My X value, I don't have it as zero. So what I can do is I added two, so I can subtract two. Oh, I picked the wrong color. So subtract two. Just go up and go backwards by the same amount. So two minus two is zero. And then I can also go boop here. So that would be minus two. 7, 6 5, so it'd be 5. So my Y intercept is going to be zero. 5. And maybe you didn't go up or backwards by two.
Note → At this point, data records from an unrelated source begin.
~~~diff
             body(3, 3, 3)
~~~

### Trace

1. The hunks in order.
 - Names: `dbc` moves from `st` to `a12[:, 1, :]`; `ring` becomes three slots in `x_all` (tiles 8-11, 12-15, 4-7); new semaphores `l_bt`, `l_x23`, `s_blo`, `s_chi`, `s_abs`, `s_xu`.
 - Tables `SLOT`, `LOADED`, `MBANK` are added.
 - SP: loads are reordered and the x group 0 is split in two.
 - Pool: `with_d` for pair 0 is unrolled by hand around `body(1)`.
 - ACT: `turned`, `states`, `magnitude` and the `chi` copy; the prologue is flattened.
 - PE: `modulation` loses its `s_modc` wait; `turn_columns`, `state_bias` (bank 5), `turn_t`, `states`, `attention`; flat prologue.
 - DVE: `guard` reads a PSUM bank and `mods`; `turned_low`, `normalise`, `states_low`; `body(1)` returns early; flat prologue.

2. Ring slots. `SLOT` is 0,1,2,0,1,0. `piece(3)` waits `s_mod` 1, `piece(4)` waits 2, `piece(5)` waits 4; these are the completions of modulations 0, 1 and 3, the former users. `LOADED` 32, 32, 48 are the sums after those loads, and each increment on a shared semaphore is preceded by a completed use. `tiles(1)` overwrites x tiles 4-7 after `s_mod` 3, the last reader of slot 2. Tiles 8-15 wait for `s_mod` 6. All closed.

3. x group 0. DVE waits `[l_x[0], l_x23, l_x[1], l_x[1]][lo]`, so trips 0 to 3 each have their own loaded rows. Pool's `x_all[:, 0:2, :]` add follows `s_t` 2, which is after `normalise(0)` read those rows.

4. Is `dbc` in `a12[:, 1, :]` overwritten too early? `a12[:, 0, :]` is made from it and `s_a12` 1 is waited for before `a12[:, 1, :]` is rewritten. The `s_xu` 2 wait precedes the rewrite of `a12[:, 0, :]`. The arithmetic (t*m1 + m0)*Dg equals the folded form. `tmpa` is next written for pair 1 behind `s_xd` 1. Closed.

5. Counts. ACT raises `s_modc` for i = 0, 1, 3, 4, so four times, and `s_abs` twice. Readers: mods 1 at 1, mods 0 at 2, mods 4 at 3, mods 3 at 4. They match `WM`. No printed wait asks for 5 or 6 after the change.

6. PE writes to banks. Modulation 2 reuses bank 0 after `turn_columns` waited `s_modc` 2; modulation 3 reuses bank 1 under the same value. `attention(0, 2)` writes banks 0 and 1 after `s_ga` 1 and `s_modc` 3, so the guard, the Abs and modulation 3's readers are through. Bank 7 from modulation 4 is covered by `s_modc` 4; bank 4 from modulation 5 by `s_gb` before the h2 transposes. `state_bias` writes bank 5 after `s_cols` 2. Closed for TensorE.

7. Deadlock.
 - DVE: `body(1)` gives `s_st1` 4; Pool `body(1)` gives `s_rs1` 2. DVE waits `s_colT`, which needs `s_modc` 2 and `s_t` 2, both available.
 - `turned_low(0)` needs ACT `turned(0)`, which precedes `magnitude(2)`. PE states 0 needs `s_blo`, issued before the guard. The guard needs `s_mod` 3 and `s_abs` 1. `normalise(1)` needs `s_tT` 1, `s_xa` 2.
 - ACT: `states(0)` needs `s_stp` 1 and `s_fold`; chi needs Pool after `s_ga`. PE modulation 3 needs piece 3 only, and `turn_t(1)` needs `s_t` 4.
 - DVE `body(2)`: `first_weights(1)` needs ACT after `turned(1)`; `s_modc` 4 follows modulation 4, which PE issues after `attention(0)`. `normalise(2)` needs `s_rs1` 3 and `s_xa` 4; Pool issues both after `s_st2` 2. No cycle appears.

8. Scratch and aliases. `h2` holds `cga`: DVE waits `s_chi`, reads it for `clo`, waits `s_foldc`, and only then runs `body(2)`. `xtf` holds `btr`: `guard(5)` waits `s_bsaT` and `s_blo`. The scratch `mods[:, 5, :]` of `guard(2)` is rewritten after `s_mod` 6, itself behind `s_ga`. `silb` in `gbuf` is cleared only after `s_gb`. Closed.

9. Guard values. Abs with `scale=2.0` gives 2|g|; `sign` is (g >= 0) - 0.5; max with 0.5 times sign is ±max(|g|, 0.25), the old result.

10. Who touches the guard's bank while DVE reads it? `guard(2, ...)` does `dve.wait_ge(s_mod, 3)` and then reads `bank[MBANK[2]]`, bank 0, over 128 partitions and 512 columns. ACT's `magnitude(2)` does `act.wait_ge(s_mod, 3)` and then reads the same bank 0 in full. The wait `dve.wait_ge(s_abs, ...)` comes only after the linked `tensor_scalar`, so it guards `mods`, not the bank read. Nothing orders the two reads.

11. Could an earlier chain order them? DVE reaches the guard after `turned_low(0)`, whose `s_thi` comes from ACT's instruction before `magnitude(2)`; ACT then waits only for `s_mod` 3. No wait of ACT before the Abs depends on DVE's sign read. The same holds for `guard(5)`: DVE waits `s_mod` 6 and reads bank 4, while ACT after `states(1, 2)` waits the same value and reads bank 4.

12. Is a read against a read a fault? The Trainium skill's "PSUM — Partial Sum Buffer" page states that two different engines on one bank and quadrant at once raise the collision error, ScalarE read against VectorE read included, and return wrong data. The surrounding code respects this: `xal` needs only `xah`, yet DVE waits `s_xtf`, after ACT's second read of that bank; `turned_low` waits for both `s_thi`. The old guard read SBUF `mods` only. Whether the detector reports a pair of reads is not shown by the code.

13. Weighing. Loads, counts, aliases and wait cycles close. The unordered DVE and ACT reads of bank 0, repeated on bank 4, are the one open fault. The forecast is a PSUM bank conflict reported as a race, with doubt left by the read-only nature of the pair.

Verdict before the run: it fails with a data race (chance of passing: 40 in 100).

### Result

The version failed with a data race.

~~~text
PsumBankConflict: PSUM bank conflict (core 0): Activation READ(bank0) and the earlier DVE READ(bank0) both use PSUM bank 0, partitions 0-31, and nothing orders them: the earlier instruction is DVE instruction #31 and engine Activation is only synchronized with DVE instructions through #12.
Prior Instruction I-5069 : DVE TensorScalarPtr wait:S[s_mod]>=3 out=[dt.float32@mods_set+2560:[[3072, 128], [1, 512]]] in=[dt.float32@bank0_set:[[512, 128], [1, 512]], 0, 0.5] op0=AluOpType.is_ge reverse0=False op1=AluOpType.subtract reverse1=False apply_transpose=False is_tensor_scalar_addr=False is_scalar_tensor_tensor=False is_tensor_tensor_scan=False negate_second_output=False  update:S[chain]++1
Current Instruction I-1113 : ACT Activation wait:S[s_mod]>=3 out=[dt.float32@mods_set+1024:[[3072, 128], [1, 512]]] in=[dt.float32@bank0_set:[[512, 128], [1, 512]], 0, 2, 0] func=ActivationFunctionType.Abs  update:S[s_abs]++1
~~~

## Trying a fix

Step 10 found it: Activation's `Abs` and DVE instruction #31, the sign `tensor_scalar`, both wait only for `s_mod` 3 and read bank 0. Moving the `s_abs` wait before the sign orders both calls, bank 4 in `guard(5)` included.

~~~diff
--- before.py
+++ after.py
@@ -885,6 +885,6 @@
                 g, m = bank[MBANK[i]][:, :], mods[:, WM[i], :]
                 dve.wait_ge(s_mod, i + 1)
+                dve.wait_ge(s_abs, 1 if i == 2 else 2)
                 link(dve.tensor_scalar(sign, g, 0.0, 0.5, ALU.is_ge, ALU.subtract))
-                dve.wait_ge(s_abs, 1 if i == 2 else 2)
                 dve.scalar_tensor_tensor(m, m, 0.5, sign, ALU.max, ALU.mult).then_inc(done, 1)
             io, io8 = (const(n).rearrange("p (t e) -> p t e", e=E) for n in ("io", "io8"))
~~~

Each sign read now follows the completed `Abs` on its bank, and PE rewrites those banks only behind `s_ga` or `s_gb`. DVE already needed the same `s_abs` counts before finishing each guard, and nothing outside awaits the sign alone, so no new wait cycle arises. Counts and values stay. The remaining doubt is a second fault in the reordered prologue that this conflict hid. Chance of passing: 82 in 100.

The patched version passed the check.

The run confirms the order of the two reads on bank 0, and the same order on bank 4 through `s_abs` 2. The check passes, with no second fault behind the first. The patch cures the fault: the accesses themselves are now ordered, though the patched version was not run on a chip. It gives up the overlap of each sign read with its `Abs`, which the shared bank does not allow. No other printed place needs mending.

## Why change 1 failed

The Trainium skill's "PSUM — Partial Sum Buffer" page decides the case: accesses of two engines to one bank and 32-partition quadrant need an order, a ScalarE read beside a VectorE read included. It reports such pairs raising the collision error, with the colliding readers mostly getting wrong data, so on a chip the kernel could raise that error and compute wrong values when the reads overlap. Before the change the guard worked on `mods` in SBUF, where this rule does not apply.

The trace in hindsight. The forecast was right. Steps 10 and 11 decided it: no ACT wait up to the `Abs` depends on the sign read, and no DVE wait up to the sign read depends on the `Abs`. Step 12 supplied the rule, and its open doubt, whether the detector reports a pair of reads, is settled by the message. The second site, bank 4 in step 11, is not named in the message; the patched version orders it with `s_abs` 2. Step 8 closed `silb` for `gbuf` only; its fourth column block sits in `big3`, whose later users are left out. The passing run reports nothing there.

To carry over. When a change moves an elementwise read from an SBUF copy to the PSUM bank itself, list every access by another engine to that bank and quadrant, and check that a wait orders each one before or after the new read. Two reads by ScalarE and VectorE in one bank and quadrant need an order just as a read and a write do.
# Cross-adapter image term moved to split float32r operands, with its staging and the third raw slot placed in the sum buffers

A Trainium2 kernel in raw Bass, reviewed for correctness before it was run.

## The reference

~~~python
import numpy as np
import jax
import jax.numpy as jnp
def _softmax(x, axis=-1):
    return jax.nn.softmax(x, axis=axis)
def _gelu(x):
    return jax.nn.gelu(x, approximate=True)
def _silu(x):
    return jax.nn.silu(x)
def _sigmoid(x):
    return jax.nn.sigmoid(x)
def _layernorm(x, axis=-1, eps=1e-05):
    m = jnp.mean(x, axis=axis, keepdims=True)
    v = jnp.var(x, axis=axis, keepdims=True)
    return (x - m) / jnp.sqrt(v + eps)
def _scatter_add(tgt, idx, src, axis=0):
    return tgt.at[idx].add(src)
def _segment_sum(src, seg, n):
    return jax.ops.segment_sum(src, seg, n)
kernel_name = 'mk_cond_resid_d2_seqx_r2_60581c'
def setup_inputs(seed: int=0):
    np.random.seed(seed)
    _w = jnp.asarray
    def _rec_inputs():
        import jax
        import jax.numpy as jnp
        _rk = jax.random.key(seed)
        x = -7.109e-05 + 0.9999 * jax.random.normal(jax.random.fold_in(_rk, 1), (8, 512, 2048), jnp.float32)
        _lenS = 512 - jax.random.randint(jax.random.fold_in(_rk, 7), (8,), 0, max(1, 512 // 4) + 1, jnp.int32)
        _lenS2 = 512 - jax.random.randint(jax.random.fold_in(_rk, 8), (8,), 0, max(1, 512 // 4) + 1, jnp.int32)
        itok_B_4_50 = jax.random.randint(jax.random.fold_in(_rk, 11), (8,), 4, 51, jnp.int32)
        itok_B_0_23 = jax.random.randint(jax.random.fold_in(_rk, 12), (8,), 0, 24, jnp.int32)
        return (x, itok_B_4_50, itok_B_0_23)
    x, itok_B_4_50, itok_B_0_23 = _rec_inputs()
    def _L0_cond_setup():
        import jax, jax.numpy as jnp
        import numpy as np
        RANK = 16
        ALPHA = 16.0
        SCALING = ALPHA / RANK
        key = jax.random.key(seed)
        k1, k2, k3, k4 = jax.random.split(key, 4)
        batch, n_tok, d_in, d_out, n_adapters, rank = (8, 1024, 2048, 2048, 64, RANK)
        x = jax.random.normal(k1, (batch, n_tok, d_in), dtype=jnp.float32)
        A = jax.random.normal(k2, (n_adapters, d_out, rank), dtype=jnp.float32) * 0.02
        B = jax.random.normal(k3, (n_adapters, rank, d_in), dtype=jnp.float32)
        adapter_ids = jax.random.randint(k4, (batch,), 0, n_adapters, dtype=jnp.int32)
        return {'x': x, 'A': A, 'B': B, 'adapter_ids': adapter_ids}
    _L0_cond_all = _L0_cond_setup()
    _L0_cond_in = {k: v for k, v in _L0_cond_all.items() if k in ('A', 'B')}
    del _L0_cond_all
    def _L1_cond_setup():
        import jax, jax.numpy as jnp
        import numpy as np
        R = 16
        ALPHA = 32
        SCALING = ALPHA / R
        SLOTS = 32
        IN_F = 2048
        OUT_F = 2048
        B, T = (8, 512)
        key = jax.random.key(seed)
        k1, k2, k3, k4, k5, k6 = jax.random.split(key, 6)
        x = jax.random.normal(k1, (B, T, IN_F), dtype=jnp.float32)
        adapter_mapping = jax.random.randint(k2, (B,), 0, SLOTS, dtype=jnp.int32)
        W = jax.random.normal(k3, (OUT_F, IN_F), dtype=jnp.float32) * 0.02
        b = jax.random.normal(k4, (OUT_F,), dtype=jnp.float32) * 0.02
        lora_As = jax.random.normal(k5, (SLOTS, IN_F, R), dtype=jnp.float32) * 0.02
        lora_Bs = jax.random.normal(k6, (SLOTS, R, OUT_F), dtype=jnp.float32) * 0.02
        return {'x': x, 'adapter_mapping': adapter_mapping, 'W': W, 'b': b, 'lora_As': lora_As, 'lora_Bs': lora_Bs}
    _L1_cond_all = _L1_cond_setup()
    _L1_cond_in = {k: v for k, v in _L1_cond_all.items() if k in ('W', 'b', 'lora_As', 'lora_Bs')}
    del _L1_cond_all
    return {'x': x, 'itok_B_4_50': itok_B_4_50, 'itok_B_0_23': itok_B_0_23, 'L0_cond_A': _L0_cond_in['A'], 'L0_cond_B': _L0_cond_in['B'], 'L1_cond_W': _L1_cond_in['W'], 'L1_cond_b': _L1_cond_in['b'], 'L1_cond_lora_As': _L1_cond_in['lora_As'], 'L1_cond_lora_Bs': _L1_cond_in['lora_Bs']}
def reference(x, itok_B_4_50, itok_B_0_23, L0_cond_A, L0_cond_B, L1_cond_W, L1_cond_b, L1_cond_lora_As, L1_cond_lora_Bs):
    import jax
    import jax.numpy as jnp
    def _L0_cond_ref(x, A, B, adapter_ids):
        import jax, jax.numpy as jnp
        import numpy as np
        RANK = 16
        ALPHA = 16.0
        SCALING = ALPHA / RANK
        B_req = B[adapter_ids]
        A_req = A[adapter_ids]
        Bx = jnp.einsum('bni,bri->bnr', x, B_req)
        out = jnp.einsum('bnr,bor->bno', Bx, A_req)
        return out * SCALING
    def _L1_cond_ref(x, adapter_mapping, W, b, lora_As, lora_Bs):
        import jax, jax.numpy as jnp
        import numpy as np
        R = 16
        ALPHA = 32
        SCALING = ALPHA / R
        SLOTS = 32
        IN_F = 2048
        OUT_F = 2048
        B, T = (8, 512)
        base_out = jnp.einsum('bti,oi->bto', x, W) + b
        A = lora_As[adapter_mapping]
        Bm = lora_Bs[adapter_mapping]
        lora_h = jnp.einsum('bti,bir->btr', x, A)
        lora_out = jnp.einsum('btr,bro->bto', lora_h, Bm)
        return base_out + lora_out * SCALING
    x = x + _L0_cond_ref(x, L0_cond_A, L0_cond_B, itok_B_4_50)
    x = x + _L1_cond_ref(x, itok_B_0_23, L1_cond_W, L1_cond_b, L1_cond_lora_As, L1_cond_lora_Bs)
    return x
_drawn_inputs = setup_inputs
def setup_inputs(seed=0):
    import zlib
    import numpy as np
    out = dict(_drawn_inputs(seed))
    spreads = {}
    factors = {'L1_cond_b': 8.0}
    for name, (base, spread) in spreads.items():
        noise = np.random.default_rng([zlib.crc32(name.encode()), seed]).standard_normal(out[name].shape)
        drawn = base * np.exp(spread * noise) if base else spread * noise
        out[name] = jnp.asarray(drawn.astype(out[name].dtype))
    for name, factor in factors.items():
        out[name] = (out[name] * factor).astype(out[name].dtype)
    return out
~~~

Maybe you use your rate of change. So I know my rate of change here is one. You just have to be careful because that's when we move our X value by one. So I would have to subtract by one, and then subtract by one. So this would be one, 6, and then I have to do one more time, so minus one to get rid of the zero. And then minus one to get me to 5. So both are totally fine. Sometimes it's easier to just go by the rate of change, so you don't make any mistakes. But there you go. Hopefully that was okay. If you have any questions like always, you can always reach out for some extra help. But hopefully that was helpful. I'll see you guys later. Bye.